Neoevolutionism important thinkers include:

Ferdinand Tönnies. While not strictly a neoevolutionist himself,
Tönnies' work is often viewed as the foundation of neo-evolutionism.
He was one of the first sociologists to claim that the evolution of
society is not necessarily going in the right direction, that the
social progress is not perfect, it can even be called a regress as the
newer, more evolved societies are obtained only after paying a high
costs, resulting in decreasing satisfaction of individuals making up
that society.
Leslie A. White (1900-1975), author of The Evolution of Culture: The
Development of Civilization to the Fall of Rome (1959). Publication of
this book rekindled interest in the evolutionism among sociologists
and anthropologists. White attempted to create a theory explaining the
entire history of humanity. The most important factor in his theory is
technology: Social systems are determined by technological systems,
wrote White in his book, echoing the earlier theory of Lewis Henry
Morgan. As a measure of society advancement he proposed the measure
energy consumption of given society (thus his theory is known as the
energy theory of cultural evolution). He differentiates between five
stages of human development. In the first, people use energy of their
own muscles. In the second, they use energy of domesticated animals.

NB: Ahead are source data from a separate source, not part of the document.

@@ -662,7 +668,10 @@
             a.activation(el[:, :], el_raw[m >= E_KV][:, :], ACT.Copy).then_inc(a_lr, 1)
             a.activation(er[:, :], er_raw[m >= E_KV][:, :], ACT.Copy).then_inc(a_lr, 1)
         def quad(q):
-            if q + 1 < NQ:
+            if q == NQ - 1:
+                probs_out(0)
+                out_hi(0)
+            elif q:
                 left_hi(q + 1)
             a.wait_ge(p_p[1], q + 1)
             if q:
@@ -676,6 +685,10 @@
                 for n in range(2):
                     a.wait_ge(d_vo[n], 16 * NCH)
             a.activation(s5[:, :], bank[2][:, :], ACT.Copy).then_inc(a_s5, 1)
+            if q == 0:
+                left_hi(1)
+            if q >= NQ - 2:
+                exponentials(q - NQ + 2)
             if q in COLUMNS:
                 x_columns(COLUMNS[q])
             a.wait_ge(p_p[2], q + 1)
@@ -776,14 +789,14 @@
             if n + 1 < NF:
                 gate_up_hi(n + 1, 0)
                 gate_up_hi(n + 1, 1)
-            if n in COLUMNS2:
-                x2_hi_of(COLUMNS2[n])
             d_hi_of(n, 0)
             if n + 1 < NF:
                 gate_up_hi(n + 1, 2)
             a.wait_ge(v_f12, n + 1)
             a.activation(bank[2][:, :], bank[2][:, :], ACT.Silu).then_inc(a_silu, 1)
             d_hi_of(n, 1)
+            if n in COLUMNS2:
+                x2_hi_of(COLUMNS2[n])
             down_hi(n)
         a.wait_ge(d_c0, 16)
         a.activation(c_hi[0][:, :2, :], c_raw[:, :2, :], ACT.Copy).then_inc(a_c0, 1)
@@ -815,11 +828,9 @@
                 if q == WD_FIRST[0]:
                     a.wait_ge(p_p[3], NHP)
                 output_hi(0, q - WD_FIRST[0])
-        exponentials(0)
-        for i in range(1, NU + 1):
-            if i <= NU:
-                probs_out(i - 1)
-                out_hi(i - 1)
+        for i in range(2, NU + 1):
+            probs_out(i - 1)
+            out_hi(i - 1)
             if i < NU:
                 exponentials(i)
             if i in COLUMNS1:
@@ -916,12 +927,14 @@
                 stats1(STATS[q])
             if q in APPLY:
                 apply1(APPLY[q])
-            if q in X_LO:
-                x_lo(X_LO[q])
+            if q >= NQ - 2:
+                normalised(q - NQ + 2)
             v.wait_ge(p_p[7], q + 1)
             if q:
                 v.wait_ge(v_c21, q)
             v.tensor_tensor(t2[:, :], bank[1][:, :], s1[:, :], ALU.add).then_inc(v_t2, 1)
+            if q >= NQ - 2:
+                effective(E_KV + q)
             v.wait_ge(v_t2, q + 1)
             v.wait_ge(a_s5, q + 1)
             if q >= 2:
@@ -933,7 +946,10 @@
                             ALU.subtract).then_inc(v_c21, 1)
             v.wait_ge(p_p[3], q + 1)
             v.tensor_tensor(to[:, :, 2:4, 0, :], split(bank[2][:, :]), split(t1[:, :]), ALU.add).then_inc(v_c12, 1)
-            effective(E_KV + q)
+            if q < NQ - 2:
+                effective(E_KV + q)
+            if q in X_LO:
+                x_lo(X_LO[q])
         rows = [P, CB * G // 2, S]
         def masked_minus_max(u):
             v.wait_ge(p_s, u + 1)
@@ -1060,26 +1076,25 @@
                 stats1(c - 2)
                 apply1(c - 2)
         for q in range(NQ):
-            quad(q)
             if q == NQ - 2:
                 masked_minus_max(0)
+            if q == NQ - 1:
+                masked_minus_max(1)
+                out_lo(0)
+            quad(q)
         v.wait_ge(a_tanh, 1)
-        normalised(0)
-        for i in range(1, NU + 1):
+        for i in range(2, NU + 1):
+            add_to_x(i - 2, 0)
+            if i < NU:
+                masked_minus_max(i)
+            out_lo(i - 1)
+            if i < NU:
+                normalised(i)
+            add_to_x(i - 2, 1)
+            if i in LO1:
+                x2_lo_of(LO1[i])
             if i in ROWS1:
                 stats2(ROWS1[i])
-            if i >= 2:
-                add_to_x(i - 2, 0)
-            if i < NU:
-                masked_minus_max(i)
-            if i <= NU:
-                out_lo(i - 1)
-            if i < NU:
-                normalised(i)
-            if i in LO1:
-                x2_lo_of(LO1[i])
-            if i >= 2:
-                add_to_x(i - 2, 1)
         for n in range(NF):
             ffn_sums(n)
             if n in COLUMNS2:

In the third, they use the energy of plants (so White refers to
agricultural revolution here). In the fourth, they learn to use the
energy of natural resources: coal, oil, gas. In the fifth, they
harness the nuclear energy. White introduced a formula C=E*T, where E
is a measure of energy consumed, and T is the measure of efficiency of
technical factors utilising the energy. This theory is similar to the
later theory of Kardashev scale of Russian astronom, Nikolai
Kardashev.
Julian Steward, author of Theory of Culture Change: The Methodology of
Multilinear Evolution (1955, reprinted 1979), created the theory of
"multilinear" evolution which examined the way in which societies
adapted to their environment. This approach was more nuanced than
White's theory of "unilinear evolution." He questioned the possibility
of creation of a social theory encompassing the entire evolution of
humanity, however he argued that anthropologists are not limited to
descriptions of specific, existing cultures. He believed it is
possible to create theories analysing typical, common culture,
representative of specific eras or regions. As the decisive factors
determining the development of given culture he pointed to technology
and economics, and noted there are secondary factors, like political
systems, ideologies and religion. All those factors push the evolution
of a given society in several directions at the same time, thus this
is the multilinearity of his theory of evolution.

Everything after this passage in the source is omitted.